"Se recorta, velada, una tragedia de aglomerados rojos, rojos zares, con un tic-tac en plenilunio, abiertos, como revoluciones de los huertos / granadas con la herida de tu florido asombro, dátiles con tu esbelta ternura sin retorno", escribió Miguel Hernández.
Entre bancales con esos frutos que por el color de su jugo son símbolo del martirio y palmeras altivas con impactos de bala, se alzan dos vigas de hierro con cadenas rotas, un monumento que se levantó en los años 90 "en recuerdo de todos los seres humanos que sufrieron y murieron por un mundo más justo y más libre". Cerca se ha instalado hace tan solo unos días un panel informativo en memoria de los represaliados.
Son los únicos vestigios que indican a simple vista la existencia del campo de concentración de Albatera, en la localidad alicantina de San Isidro. De los 300 que el régimen franquista diseminó por todo el país, para "propagar una atmósfera de terror" y "crear una impresión de dominación", tal y como dijo el general Mola al inicio de la guerra, es uno de los más importantes, y también de los más desconocidos. Forma parte de esa España oculta, de esa historia no oficial todavía por contar.

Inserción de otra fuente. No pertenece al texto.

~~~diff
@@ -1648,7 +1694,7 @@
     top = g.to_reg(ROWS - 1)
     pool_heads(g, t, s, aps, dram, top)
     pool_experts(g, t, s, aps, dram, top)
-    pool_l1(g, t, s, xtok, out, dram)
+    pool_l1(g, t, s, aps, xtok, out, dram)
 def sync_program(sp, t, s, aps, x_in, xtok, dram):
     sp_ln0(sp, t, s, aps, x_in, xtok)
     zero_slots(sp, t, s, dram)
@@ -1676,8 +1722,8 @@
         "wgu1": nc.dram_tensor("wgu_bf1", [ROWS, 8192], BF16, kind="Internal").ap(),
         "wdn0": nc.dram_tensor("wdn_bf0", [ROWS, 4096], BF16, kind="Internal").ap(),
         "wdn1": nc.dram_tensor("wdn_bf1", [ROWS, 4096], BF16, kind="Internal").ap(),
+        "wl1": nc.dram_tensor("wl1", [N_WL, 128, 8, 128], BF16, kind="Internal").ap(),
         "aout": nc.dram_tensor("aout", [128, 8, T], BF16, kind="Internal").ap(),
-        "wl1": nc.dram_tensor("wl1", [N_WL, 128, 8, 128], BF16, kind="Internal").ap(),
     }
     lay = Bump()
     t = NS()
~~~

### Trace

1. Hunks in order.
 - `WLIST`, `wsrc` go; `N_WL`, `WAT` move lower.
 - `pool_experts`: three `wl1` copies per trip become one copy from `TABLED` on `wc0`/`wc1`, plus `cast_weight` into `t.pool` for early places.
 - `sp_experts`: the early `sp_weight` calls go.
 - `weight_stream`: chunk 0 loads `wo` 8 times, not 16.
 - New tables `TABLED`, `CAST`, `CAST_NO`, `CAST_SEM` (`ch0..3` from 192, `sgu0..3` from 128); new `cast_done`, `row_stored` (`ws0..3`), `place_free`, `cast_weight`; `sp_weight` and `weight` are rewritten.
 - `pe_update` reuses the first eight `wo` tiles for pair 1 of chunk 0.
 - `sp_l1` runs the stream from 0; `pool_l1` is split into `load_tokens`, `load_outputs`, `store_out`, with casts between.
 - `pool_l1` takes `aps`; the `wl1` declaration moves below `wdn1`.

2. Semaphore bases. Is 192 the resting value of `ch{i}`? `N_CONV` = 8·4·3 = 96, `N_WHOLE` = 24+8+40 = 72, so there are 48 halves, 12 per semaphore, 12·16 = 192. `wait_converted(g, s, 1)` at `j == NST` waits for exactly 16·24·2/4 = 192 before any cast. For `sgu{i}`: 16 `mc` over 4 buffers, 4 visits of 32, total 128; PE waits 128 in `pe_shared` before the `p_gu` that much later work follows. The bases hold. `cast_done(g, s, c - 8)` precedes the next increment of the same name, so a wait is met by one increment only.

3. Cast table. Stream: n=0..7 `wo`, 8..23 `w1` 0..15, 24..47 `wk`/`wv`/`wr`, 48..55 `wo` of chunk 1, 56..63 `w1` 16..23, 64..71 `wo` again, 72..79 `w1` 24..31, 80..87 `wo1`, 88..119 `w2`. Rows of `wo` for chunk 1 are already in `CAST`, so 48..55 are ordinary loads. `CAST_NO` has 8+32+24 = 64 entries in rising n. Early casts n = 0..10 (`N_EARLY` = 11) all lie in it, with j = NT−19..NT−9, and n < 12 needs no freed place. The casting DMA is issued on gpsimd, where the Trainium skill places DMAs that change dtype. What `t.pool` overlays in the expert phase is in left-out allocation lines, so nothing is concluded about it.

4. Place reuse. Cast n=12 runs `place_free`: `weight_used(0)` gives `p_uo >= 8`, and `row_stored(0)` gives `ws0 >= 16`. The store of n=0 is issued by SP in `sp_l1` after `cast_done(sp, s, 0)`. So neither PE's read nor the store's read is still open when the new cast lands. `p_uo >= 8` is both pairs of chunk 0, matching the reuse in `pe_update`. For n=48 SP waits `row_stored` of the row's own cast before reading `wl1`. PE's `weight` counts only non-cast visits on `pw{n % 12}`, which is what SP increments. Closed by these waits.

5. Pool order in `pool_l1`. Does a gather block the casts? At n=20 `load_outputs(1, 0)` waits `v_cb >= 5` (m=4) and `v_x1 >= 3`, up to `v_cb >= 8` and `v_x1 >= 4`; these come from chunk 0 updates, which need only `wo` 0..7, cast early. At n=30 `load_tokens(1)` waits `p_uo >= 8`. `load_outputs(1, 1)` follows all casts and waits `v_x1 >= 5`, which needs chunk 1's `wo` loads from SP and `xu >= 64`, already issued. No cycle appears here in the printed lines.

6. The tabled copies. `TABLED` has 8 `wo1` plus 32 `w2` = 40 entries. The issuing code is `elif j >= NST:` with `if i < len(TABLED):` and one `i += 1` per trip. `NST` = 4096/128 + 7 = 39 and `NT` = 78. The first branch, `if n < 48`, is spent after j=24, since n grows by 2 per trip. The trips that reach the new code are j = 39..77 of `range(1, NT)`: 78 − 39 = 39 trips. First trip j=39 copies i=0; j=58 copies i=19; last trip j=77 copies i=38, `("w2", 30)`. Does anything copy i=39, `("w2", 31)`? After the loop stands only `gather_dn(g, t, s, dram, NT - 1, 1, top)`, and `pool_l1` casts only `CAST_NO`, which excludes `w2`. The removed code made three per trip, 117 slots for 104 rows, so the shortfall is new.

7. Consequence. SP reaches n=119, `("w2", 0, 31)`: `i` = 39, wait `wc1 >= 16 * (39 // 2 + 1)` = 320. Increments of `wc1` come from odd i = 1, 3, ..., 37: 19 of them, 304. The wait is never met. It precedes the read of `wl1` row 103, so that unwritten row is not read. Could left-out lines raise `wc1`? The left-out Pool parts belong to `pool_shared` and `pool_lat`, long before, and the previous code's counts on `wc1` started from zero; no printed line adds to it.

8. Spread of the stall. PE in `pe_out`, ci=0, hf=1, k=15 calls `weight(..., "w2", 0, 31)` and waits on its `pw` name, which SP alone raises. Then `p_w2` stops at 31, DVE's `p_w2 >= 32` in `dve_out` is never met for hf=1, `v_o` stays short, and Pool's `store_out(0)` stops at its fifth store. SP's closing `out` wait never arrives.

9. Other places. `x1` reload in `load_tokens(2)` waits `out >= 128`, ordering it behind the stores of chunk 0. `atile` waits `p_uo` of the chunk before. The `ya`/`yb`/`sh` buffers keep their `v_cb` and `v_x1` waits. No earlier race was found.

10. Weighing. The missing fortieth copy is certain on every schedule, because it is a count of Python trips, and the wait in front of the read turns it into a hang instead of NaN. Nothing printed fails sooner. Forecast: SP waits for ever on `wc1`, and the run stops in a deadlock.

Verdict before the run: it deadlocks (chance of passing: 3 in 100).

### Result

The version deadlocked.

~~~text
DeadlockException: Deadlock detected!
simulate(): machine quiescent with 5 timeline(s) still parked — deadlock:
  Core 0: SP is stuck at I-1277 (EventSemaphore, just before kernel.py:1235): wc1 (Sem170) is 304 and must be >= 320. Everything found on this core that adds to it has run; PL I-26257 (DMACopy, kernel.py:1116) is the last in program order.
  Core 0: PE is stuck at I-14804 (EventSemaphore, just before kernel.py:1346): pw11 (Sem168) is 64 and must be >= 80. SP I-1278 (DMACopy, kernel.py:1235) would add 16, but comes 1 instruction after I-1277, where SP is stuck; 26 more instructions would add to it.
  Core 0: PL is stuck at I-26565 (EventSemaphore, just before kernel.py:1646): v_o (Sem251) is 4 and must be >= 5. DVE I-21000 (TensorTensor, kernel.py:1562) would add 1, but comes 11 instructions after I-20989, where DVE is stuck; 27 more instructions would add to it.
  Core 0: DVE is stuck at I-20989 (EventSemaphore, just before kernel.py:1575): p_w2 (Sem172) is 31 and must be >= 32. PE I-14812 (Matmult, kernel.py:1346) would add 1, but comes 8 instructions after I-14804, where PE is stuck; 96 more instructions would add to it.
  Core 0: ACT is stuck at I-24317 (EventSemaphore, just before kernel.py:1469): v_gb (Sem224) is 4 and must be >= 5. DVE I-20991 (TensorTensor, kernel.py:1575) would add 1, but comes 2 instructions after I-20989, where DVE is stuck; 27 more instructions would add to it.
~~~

Entre finales del 39 y principios del 40 lo desmantelaron y arrasaron hasta sus cimientos con el objetivo de no dejar rastro. Solo quedaron algunos escombros. Sin embargo, su silueta aún podía distinguirse en las imágenes aéreas a gran escala que los llamados vuelos americanos captaron de toda la Península en 1946. "Es curioso porque en ellas se ve la estructura", afirma el arqueólogo e historiador Felipe Mejías. Fue lo que le permitió hace dos años determinar su ubicación exacta y su perímetro de 709 metros de longitud por 200 de ancho (14 hectáreas).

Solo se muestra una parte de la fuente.